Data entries
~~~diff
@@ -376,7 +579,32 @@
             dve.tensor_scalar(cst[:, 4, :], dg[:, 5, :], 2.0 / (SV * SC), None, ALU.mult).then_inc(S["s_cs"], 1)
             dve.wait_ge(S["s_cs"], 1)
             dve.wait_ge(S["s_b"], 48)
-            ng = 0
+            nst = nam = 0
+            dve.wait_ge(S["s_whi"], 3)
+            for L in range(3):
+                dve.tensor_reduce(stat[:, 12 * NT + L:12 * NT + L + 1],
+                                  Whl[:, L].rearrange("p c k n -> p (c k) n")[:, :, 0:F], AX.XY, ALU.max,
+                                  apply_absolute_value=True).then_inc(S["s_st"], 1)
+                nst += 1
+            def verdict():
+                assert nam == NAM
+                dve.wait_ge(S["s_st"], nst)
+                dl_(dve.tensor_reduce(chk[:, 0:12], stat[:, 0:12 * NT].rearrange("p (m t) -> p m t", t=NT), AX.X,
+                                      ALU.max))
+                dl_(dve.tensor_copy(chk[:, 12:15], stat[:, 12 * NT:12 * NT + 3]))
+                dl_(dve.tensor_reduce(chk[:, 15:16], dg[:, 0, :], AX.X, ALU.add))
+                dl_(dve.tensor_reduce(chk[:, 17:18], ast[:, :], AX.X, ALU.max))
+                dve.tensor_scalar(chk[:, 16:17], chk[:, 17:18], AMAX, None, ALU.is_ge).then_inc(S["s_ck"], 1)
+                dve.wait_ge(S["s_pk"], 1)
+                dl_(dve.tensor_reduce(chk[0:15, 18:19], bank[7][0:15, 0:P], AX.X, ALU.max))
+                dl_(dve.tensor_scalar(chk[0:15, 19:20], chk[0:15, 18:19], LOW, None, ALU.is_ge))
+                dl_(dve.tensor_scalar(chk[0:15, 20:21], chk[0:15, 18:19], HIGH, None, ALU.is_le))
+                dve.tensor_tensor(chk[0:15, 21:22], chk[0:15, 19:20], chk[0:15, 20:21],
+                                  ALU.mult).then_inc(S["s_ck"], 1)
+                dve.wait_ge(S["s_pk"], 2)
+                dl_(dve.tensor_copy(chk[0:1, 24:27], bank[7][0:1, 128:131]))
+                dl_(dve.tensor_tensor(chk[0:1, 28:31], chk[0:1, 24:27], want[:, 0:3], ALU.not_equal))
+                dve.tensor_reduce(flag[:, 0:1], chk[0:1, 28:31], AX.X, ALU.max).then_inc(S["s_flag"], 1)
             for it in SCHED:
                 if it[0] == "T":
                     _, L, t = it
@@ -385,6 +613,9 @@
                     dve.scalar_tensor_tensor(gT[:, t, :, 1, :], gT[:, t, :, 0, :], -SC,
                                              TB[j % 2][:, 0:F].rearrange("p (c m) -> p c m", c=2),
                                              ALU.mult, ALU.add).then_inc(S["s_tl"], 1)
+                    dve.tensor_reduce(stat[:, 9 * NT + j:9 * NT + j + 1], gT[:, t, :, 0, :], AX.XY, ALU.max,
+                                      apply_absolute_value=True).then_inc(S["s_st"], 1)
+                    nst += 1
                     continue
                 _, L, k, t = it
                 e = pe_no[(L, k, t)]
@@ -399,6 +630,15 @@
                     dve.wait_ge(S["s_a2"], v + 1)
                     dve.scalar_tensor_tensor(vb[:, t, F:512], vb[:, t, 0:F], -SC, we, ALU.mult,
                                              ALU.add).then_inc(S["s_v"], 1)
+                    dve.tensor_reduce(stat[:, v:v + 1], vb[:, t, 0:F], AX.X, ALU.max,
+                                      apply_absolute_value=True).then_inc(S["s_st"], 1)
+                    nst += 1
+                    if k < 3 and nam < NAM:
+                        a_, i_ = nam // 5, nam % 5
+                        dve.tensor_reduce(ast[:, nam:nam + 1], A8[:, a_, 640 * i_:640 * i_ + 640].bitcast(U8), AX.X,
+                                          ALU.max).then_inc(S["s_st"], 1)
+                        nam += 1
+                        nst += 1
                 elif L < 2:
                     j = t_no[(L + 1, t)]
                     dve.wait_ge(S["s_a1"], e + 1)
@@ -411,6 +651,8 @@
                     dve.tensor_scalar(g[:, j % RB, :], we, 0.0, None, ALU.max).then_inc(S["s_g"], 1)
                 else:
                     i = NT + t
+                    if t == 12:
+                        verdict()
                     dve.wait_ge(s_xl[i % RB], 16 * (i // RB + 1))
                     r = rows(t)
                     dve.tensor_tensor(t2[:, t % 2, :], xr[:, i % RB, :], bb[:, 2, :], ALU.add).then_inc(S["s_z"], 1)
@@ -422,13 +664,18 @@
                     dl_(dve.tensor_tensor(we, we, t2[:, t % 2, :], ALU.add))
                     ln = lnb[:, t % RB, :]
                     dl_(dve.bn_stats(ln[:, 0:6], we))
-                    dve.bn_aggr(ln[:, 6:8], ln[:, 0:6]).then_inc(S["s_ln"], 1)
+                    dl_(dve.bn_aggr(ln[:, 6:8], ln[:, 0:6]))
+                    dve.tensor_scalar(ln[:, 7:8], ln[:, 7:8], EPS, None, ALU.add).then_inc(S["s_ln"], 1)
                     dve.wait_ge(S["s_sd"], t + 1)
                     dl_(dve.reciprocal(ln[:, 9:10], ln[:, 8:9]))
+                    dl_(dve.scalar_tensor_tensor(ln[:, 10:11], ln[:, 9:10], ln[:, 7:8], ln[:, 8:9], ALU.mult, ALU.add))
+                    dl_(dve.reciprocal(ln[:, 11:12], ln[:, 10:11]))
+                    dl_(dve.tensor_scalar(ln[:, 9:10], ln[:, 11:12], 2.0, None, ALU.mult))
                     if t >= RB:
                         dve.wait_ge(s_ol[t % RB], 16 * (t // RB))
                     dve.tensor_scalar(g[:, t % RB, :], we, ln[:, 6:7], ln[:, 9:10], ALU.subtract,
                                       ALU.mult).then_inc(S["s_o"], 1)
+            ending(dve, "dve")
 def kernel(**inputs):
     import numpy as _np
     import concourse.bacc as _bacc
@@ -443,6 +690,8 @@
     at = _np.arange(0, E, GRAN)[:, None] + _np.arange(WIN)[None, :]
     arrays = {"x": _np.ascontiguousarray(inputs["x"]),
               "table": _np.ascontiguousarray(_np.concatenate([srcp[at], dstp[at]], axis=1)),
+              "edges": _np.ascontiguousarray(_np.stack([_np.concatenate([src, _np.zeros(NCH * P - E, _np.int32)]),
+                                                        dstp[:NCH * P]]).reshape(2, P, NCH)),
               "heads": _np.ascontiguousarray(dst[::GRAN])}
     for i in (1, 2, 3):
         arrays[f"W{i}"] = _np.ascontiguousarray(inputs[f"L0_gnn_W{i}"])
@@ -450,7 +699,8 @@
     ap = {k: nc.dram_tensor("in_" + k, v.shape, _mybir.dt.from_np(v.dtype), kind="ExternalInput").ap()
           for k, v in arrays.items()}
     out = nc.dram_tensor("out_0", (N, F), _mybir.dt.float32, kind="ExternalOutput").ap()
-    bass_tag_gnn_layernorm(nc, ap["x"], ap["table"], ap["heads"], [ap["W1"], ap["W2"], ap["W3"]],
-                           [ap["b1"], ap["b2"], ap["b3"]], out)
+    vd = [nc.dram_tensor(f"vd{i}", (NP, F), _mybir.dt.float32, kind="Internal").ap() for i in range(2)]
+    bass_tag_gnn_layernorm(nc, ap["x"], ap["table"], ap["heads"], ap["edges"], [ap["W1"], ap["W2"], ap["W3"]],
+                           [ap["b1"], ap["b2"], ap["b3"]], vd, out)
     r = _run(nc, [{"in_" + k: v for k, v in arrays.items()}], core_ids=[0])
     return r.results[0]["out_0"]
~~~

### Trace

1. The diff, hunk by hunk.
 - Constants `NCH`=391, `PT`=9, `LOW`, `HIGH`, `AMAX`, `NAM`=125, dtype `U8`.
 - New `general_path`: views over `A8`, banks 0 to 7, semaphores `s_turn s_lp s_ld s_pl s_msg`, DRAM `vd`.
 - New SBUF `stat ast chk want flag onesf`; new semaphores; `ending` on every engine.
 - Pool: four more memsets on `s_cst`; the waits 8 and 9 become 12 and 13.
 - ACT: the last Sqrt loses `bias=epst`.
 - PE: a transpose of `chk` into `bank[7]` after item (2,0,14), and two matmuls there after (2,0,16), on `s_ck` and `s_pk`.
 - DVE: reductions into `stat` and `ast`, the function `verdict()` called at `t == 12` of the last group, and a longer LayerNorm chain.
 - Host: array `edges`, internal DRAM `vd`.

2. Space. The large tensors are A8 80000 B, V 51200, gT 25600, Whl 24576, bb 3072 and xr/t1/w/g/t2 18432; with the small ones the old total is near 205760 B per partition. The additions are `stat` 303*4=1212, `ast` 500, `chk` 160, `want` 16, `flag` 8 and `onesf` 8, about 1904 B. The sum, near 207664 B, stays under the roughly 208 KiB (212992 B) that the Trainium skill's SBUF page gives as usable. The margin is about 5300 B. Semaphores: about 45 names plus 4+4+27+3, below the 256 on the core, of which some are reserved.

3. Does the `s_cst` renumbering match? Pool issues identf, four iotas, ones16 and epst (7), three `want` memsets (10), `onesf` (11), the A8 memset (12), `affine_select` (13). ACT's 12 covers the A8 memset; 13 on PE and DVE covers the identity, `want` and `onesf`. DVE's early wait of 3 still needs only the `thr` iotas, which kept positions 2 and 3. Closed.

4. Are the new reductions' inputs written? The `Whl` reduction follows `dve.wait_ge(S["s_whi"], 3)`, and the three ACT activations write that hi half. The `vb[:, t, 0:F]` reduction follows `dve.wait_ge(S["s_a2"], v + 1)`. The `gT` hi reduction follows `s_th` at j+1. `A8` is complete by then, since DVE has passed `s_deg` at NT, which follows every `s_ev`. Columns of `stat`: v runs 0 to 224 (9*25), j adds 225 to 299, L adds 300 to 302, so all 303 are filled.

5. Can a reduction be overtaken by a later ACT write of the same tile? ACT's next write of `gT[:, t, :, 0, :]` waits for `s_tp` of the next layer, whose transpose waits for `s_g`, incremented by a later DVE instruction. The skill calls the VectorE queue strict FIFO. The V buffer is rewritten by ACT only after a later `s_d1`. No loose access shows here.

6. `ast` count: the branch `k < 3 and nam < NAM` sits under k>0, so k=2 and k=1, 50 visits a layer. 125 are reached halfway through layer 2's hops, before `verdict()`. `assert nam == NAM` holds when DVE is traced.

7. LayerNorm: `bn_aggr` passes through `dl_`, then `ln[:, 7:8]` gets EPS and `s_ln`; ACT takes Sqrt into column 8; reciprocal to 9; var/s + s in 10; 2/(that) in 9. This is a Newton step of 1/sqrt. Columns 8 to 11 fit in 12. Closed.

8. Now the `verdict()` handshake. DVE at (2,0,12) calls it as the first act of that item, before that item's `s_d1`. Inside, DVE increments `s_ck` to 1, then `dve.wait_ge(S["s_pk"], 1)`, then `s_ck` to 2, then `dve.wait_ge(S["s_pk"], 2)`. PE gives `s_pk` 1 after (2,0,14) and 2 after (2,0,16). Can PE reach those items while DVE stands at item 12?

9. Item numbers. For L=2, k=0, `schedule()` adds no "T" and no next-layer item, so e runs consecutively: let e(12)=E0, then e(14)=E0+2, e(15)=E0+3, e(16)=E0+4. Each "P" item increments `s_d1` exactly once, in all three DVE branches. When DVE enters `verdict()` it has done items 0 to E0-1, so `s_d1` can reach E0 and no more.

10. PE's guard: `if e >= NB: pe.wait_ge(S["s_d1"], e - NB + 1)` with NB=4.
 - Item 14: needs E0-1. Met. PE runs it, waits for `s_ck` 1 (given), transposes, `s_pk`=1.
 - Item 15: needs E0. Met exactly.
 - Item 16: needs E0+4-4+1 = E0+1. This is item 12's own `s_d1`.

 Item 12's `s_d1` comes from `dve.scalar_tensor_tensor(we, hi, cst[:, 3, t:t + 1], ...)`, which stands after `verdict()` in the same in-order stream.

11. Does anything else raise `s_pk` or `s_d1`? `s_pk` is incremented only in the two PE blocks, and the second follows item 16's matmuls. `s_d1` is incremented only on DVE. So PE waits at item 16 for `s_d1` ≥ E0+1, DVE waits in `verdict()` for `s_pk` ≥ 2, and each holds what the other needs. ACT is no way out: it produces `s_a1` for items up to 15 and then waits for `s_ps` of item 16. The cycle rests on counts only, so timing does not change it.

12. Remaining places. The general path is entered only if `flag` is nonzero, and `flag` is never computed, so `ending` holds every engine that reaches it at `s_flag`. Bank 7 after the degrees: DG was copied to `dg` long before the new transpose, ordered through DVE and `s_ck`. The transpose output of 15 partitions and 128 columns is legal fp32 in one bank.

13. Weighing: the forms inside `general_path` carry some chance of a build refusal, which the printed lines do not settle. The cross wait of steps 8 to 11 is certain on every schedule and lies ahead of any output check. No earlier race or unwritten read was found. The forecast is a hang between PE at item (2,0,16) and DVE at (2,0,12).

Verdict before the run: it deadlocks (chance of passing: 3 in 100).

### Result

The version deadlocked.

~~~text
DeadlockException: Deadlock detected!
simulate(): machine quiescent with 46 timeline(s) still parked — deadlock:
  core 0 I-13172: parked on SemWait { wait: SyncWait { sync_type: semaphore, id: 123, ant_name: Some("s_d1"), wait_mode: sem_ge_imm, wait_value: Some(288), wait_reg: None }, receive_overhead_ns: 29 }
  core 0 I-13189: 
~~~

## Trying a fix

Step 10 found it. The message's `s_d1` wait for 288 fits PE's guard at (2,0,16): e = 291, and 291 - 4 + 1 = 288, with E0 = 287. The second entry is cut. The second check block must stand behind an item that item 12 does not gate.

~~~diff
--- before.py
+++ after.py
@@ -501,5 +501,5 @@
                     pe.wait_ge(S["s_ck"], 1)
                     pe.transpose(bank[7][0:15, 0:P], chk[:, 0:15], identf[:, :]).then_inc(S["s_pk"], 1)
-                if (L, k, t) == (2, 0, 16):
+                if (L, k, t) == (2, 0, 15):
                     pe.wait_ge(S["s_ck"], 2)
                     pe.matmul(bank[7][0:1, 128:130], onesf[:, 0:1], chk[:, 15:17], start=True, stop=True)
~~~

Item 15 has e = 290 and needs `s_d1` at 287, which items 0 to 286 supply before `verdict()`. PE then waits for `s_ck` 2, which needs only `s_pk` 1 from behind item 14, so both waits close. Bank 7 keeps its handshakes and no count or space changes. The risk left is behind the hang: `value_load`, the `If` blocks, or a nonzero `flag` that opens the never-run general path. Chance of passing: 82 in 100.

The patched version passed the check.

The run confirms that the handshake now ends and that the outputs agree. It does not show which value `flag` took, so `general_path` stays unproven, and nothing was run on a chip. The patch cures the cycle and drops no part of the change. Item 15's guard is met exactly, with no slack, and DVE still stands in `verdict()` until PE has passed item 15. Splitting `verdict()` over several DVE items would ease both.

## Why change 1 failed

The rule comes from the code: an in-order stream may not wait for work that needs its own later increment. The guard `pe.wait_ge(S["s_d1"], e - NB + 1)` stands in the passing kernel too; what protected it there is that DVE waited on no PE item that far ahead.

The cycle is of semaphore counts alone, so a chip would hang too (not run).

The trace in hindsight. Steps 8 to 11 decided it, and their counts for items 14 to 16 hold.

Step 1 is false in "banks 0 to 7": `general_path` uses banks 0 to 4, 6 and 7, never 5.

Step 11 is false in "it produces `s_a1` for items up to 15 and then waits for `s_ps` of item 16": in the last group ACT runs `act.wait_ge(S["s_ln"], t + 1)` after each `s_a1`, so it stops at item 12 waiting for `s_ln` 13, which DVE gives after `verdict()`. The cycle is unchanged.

* * *

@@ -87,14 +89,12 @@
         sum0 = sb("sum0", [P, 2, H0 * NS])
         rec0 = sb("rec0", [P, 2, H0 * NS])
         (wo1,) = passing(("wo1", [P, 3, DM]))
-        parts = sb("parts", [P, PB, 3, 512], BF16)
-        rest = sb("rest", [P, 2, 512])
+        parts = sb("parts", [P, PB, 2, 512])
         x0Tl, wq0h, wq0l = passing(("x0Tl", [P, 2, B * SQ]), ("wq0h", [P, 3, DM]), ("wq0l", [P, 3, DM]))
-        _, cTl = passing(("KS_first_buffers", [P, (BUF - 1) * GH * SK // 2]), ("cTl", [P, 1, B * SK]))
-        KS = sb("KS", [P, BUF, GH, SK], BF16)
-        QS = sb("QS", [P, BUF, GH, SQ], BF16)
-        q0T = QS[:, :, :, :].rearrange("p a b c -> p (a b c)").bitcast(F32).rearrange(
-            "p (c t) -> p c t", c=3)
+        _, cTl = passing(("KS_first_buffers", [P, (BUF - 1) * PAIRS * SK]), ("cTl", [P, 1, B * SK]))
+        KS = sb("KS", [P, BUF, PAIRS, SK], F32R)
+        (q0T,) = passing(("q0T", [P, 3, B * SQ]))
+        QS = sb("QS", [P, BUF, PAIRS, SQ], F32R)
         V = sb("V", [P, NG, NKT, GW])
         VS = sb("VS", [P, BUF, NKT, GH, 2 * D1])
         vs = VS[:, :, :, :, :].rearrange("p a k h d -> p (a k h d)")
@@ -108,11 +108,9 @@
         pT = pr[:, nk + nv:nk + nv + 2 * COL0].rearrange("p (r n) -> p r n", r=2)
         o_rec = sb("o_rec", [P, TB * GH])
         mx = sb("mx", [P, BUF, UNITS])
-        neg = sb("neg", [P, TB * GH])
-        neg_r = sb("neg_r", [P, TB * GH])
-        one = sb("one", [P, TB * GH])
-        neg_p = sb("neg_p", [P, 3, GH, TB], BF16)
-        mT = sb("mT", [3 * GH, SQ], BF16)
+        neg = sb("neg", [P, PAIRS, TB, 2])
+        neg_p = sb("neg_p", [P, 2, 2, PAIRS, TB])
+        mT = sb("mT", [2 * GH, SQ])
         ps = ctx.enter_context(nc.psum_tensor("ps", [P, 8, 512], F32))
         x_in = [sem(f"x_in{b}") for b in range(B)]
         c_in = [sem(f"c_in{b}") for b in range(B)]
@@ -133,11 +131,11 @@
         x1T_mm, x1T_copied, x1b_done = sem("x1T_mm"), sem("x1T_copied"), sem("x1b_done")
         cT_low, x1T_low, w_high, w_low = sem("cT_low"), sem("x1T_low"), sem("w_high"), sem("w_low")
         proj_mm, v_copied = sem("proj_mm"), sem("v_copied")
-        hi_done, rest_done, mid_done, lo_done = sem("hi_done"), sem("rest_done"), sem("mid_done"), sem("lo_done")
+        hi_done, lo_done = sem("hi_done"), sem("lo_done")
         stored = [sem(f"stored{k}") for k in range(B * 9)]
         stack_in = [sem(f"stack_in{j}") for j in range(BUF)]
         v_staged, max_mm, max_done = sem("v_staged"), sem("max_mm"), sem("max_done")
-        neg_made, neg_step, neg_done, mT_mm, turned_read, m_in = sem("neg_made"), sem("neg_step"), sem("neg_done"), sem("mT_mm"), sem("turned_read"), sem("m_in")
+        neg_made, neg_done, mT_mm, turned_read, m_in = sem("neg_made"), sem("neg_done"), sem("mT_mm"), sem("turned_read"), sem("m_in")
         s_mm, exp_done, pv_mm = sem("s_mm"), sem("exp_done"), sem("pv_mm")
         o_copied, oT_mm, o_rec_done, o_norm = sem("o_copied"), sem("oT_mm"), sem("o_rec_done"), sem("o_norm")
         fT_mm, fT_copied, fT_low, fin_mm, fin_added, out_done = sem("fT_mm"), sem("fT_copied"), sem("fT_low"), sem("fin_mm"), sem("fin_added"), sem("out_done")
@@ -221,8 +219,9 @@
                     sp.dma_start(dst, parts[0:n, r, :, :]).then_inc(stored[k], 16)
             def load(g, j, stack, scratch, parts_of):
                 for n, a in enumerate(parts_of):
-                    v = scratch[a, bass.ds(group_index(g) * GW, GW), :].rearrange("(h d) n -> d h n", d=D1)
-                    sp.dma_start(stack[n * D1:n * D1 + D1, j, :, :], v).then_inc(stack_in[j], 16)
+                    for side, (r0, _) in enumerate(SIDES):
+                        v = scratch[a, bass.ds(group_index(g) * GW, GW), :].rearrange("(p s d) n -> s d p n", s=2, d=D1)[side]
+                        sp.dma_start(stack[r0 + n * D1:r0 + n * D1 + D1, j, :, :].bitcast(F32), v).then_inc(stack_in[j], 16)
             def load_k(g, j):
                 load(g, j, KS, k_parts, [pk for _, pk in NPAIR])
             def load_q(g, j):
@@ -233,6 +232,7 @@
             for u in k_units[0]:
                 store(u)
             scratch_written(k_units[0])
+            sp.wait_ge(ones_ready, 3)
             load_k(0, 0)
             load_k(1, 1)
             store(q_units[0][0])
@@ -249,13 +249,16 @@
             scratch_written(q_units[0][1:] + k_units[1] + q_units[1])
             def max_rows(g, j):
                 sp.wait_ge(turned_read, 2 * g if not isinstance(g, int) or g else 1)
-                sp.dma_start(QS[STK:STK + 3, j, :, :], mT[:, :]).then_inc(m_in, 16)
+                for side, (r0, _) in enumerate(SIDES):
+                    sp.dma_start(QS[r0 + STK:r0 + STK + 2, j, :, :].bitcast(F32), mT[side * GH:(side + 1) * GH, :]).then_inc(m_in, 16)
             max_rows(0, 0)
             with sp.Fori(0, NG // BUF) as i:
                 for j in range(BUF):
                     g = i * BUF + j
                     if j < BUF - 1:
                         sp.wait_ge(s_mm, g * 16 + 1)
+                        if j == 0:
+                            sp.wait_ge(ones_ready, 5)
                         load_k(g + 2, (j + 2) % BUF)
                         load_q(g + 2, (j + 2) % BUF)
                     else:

--

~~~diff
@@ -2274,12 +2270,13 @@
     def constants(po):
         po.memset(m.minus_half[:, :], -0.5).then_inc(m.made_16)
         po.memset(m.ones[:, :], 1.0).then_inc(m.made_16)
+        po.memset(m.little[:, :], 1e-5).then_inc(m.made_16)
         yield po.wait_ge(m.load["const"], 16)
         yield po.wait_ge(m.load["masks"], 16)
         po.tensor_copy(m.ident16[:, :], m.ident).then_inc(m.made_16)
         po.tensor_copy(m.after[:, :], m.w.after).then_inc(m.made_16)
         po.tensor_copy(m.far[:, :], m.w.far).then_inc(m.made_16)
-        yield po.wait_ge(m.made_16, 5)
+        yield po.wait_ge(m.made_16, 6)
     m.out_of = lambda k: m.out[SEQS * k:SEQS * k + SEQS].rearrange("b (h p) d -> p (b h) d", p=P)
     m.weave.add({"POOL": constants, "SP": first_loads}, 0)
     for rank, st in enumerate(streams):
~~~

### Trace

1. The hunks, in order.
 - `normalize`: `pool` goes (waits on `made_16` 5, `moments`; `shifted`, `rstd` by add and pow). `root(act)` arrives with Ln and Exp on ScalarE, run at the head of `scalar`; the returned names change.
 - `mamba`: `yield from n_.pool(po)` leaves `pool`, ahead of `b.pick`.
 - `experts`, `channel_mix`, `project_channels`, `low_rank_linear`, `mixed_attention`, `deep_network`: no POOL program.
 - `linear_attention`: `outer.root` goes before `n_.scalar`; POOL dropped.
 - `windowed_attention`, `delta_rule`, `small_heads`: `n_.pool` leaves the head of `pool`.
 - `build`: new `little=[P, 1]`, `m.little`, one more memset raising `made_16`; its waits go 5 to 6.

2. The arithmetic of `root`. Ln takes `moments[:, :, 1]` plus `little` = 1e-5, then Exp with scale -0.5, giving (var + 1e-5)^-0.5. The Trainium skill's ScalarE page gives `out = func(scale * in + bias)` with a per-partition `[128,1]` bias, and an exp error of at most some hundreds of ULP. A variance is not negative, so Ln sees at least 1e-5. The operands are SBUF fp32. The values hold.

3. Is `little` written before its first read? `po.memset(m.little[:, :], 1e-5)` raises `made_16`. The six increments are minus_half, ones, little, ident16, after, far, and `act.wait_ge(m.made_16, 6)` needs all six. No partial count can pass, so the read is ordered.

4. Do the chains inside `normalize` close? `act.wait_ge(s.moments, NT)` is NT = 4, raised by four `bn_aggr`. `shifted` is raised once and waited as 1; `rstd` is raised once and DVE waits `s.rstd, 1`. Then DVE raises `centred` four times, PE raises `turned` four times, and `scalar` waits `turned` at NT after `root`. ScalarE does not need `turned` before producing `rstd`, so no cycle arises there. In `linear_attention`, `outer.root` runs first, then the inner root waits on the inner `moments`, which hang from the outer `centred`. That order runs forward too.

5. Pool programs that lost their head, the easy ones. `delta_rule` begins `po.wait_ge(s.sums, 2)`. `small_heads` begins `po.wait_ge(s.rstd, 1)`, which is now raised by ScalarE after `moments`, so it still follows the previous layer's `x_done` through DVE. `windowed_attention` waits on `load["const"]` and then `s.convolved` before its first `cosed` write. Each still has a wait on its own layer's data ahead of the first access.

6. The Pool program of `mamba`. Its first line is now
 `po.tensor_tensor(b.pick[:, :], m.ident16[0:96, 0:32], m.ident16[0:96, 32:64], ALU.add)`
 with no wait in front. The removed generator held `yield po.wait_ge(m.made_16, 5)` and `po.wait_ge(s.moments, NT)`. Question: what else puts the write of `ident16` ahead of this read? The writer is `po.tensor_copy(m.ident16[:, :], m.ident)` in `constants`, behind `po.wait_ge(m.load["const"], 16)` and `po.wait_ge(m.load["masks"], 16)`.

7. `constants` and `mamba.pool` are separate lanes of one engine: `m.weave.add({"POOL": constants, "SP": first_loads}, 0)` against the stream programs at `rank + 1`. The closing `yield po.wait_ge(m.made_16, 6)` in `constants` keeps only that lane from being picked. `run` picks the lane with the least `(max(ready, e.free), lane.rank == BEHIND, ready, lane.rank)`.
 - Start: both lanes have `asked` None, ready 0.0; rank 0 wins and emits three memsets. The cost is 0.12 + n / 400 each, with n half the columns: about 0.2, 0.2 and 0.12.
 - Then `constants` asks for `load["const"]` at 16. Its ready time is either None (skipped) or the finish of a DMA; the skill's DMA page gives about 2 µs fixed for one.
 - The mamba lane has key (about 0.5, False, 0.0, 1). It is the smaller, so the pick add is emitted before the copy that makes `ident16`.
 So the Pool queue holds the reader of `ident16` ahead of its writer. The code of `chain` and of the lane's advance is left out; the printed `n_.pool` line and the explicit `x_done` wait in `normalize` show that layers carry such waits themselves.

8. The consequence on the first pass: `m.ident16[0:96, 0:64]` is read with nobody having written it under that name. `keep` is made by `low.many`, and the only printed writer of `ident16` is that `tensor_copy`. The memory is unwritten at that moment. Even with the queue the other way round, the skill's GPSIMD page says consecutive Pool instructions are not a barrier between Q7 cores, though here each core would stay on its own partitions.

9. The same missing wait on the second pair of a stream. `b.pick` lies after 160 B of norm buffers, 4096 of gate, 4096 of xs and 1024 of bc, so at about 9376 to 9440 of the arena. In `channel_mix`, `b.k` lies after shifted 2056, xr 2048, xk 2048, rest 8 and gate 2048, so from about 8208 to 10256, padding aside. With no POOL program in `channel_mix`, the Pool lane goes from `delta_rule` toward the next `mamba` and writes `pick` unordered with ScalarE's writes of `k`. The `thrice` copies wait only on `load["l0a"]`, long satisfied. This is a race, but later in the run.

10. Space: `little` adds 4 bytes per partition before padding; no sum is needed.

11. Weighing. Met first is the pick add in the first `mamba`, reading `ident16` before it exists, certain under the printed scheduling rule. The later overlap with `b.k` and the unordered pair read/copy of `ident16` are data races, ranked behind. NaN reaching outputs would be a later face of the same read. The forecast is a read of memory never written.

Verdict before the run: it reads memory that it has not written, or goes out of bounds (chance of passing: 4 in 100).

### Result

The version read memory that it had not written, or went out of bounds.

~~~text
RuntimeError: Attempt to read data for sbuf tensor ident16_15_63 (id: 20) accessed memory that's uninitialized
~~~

**INSTRUCTIONS TO FOLLOW:**
Retype exactly the lines of the data above that fall between the line with "- Item 14: needs" and the line with "11. Does anything", inclusive, and add nothing.

**OUTPUT FOR THIS TASK:**
 - Item 14: needs E0-1. Met. PE runs it, waits for `s_ck` 1 (given), transposes, `s_pk`=1.
 - Item 15: needs E0. Met exactly.
 - Item 16: needs E0+4-4+1 = E0+1. This is item 12's own `s_d1`.

 Item 12's `s_d1` comes from `dve.scalar_tensor_tensor(we, hi, cst[:, 3, t:t + 1], ...)`, which stands after `verdict()` in the same in-order stream.

11. Does anything else raise `s_pk` or `s_d1`? `s_pk` is incremented only in the two PE blocks, and the second follows item 16's matmuls. `s_d1` is incremented only on DVE. So PE waits at item 16 for `s_d1` ≥ E0+1, DVE waits in `verdict()` for `s_pk` ≥ 2, and each holds what the other needs. ACT is no way out: it produces `s_a1` for items up to 15 and then waits for `s_ps` of item 16. The cycle rests on counts only, so timing does not change it.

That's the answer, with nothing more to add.